Staatsanwaltschaft ermittelt bei Plasser & Theurer

Staatsanwaltschaft ermittelt bei Plasser & Theurer

Verdacht des Betrugs und der Wirtschaftsspionage gegen Konkurrenten System 7

Wie profil in der aktuellen Ausgabe berichtet, lässt die Staatsanwaltschaft Krems seit 2016 im Umfeld des Linzer Plasser & Theurer-Konzerns (PT) wegen des Verdachts des Betrugs und der Wirtschaftsspionage ermitteln. Nach profil-Recherchen führt die StA derzeit 13 Beschuldigte, unter ihnen der Industrielle Josef Theurer, dessen Enkel Johannes Max-Theurer, der Manager der Deutsche Plasser Bahnbaumaschinen GmbH Peter Josef Flatscher sowie der langjährige „Sicherheitsberater“ der Deutschen Plasser, Sascha Wandl. Wandl hatte nach einem Zerwürfnis mit seinem Auftraggeber Anfang 2016 in Österreich Selbstanzeige erstattet, das Landeskriminalamt Niederösterreich und das Bundesamt für Verfassungsschutz und Terrorismusbekämpfung nahmen die Ermittlungen auf.

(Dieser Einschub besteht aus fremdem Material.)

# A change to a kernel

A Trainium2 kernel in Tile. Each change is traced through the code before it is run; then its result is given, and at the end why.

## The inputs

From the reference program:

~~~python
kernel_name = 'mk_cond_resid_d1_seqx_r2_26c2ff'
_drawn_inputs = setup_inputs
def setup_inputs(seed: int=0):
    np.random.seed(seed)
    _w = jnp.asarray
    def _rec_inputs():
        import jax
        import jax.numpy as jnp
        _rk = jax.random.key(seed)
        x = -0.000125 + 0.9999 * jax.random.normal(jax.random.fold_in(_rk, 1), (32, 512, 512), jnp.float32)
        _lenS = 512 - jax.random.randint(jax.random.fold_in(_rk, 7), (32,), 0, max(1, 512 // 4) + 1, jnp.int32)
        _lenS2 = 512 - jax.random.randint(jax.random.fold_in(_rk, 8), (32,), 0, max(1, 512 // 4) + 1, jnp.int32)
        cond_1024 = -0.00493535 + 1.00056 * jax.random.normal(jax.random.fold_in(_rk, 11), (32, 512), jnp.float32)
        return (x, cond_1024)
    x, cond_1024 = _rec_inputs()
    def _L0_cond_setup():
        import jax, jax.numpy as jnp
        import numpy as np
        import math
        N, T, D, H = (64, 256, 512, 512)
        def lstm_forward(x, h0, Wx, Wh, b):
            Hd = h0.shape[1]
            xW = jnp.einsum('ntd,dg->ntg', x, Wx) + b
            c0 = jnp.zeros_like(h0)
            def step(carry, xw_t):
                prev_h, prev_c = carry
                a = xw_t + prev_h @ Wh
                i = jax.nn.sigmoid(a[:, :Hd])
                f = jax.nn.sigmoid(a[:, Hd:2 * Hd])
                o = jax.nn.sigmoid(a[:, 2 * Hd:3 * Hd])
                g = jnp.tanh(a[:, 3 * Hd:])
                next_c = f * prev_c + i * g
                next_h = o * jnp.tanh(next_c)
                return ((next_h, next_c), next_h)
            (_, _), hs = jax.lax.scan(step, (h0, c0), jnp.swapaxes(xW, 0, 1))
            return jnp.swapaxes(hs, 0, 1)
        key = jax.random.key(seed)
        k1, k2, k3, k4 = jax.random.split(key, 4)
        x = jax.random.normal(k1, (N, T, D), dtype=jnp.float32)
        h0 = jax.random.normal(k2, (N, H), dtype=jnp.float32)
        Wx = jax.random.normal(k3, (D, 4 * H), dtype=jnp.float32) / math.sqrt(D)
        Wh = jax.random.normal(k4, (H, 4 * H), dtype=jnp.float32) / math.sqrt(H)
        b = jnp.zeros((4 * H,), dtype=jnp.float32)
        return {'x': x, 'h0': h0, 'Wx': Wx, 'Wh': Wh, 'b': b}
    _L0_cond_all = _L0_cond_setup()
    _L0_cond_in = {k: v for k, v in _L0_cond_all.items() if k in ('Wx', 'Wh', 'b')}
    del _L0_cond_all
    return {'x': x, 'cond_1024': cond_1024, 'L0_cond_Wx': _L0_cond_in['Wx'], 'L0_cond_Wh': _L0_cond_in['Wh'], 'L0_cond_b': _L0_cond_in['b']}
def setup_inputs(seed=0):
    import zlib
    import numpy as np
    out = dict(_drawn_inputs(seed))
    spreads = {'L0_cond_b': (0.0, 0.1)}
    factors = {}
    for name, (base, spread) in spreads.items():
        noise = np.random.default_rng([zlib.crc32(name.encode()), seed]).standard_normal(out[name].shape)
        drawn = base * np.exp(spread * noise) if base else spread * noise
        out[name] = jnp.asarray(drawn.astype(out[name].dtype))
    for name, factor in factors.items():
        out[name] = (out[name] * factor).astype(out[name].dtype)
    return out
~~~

Wandl soll in Flatschers Auftrag (angeblich mit Wissen und Billigung der Theurers) zwischen 2014 und 2015 „verdeckte Operationen“ gegen den österreichischen PT-Mitbewerber System 7 Railsupport GmbH (S7) organisiert haben. Eine von Wandl geleitete Gruppe privater „Ermittler“ soll S7 in betrügerischer Absicht (etwa unter Einsatz eines an einem Geschäftsabschluss vermeintlich interessierten „Tarnunternehmens“) Geschäftsgeheimnisse entlockt und diese an die Deutsche Plasser übergeben haben.

In einer profil vorliegenden Stellungnahme Flatschers an die StA Krems bestätigt dieser zwar, Wandl mit „legalen Ermittlungen“ gegen S7 beauftragt zu haben, bestreitet aber mit aller Vehemenz, „illegale Aktivitäten“ angeordnet, gebilligt oder auch nur davon gewusst zu haben. Die Anwälte der Familie Theurer betonen in einer Stellungnahme an profil, dass Josef Theurer und Johannes Max-Theurer über Art und Umfang von Wandls Leistungen für die Deutsche Plasser zu keinem Zeitpunkt informiert gewesen seien.

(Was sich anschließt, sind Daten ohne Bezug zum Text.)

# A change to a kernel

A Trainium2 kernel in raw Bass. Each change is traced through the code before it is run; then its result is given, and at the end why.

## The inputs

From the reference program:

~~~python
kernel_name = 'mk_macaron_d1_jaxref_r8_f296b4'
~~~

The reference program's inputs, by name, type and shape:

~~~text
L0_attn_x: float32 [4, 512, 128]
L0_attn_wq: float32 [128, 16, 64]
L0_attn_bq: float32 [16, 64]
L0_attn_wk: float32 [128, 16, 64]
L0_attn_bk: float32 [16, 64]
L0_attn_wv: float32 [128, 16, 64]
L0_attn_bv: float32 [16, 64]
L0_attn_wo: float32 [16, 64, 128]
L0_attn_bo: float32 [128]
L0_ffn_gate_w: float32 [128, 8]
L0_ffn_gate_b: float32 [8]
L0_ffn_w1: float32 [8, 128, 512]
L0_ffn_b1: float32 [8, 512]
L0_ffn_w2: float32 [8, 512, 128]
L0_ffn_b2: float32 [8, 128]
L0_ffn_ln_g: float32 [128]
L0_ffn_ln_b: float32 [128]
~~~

PT führt seit 2016 in Linz ein Privatanklageverfahren gegen die Gründer von System 7, zwei ehemalige PT-Ingenieure. Sie sollen, so der Vorwurf, Betriebs- und Geschäftsgeheimnisse mit in die Selbstständigkeit genommen haben – was S7-Anwalt Gerold Wietrzyk entschieden zurückweist.